Exercise data
☆ ☆ ☆

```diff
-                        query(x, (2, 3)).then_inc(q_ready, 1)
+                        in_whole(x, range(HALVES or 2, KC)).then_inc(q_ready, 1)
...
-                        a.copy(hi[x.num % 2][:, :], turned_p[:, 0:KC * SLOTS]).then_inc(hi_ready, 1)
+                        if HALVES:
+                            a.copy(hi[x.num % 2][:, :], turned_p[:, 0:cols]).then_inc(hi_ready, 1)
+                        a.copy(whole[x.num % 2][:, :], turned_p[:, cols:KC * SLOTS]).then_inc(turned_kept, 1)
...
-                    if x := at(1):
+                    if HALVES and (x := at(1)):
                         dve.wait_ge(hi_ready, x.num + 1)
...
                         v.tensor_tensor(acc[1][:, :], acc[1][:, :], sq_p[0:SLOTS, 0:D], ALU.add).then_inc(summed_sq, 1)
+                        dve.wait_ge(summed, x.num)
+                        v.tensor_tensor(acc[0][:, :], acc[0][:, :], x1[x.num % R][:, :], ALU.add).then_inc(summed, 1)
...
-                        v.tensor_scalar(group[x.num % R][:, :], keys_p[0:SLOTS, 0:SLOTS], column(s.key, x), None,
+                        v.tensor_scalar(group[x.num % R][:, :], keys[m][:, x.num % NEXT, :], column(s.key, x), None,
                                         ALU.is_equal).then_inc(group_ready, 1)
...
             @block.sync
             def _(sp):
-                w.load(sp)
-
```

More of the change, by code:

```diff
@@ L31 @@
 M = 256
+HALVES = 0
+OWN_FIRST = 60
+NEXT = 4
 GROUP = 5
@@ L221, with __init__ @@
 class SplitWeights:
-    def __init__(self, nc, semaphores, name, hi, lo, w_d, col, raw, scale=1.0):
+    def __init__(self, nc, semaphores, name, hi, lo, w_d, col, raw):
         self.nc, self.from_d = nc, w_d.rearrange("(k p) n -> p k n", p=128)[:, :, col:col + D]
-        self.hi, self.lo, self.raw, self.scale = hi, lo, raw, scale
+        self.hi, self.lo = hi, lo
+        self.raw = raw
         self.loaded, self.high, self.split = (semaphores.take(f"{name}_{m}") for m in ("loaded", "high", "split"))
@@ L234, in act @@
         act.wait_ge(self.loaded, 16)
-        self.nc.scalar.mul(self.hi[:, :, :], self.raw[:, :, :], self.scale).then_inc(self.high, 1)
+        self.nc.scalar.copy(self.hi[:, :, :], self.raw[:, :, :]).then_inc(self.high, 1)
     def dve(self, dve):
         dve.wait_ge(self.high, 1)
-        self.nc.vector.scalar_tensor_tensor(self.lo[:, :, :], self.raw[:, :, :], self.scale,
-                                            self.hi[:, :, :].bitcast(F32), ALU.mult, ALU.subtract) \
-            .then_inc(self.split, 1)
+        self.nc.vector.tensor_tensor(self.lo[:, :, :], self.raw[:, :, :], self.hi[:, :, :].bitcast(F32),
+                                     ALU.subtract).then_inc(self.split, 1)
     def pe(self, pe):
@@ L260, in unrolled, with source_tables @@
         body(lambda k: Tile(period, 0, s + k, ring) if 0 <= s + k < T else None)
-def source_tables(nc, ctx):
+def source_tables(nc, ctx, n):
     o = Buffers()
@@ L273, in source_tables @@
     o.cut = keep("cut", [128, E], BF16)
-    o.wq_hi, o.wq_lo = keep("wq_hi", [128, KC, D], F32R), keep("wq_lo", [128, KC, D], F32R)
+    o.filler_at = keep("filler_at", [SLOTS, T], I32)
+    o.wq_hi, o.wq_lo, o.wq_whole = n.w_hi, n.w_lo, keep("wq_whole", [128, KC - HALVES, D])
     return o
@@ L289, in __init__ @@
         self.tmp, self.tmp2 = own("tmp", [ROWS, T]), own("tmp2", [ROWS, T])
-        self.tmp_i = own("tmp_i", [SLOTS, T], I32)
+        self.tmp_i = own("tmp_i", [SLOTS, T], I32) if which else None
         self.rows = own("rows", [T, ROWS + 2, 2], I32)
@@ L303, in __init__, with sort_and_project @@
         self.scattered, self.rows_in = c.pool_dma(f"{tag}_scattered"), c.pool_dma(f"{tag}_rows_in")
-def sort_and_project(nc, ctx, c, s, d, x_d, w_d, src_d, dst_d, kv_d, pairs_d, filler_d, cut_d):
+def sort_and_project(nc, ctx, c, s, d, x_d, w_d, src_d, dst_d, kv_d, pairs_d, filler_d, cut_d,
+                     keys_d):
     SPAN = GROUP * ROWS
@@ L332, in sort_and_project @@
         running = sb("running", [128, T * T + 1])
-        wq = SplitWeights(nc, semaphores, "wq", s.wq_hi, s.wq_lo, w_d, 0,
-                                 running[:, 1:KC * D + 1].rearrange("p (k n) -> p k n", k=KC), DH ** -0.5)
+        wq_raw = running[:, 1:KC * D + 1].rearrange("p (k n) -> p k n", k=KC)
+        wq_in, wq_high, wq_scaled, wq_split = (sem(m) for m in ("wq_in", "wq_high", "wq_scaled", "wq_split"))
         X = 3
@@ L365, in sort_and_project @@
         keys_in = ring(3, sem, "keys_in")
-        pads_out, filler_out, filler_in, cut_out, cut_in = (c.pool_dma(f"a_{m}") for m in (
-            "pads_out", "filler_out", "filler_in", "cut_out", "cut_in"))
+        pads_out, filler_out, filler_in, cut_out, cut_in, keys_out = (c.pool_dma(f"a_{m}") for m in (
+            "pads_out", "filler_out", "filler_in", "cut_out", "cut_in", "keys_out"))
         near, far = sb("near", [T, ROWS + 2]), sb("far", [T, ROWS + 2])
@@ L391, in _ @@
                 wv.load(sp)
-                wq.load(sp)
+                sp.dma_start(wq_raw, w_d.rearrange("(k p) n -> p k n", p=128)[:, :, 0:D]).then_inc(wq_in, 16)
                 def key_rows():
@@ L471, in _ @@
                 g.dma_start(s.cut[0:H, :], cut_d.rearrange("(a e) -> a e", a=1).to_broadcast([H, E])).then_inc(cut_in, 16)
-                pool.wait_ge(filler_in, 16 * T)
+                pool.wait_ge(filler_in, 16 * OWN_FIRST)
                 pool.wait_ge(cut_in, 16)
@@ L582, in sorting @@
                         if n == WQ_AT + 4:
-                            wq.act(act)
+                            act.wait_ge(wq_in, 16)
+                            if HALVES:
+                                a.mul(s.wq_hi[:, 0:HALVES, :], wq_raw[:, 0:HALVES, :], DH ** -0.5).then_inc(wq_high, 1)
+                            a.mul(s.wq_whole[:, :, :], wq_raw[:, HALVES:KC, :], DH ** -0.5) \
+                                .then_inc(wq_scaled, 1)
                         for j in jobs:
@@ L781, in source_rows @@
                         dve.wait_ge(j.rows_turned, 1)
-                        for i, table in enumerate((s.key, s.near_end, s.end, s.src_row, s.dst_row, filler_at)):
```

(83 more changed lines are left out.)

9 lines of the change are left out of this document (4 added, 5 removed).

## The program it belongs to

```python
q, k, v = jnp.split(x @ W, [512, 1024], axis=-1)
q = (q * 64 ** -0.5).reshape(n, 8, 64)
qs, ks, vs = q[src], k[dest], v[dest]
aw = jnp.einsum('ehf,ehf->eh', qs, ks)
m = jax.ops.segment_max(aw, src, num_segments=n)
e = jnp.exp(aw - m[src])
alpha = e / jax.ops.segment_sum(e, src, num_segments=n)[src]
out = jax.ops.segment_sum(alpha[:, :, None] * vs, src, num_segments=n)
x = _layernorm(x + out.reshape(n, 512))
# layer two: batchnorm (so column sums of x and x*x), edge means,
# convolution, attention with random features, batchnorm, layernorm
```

☆ ☆ ☆

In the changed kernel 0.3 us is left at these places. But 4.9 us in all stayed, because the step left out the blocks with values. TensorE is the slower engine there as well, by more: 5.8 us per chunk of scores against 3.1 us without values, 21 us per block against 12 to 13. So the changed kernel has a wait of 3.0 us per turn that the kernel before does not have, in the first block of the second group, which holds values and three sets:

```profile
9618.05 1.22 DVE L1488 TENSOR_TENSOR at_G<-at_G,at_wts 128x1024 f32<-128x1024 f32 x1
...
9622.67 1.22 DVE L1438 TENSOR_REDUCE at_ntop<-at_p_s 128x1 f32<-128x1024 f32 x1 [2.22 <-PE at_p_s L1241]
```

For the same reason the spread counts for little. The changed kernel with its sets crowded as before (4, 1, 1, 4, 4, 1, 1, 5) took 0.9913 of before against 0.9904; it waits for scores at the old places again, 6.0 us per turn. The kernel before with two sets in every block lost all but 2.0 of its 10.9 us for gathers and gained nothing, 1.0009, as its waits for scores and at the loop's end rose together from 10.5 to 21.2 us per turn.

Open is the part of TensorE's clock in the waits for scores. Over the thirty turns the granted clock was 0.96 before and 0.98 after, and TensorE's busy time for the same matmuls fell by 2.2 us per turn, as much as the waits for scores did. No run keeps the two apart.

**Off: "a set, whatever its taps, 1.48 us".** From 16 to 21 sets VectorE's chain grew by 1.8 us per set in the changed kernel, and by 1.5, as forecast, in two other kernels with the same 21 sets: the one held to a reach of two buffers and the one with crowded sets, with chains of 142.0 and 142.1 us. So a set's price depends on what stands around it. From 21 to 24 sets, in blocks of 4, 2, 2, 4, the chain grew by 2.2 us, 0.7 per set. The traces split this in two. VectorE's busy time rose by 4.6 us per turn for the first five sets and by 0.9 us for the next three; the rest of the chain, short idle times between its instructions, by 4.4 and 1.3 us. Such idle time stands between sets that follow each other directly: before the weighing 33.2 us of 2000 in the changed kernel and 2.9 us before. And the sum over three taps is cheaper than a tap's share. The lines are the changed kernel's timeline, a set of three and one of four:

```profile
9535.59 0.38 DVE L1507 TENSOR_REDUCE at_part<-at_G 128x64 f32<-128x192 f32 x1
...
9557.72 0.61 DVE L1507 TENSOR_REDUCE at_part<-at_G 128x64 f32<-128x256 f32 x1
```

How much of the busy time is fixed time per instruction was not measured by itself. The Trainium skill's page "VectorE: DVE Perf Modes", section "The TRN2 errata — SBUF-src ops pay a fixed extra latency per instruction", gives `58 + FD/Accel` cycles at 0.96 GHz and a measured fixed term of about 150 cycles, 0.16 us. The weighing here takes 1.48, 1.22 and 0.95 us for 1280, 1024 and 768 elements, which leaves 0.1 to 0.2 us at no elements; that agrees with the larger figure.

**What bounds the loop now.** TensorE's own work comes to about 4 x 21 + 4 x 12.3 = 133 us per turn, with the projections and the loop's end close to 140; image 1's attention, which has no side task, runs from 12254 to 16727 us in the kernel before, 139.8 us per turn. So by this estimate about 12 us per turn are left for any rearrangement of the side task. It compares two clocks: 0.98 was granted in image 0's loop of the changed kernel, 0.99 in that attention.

☆ ☆ ☆

How to complete this task
All lines in the data that contain the word "SplitWeights" should be copied.

Task answer
 class SplitWeights:
-        wq = SplitWeights(nc, semaphores, "wq", s.wq_hi, s.wq_lo, w_d, 0,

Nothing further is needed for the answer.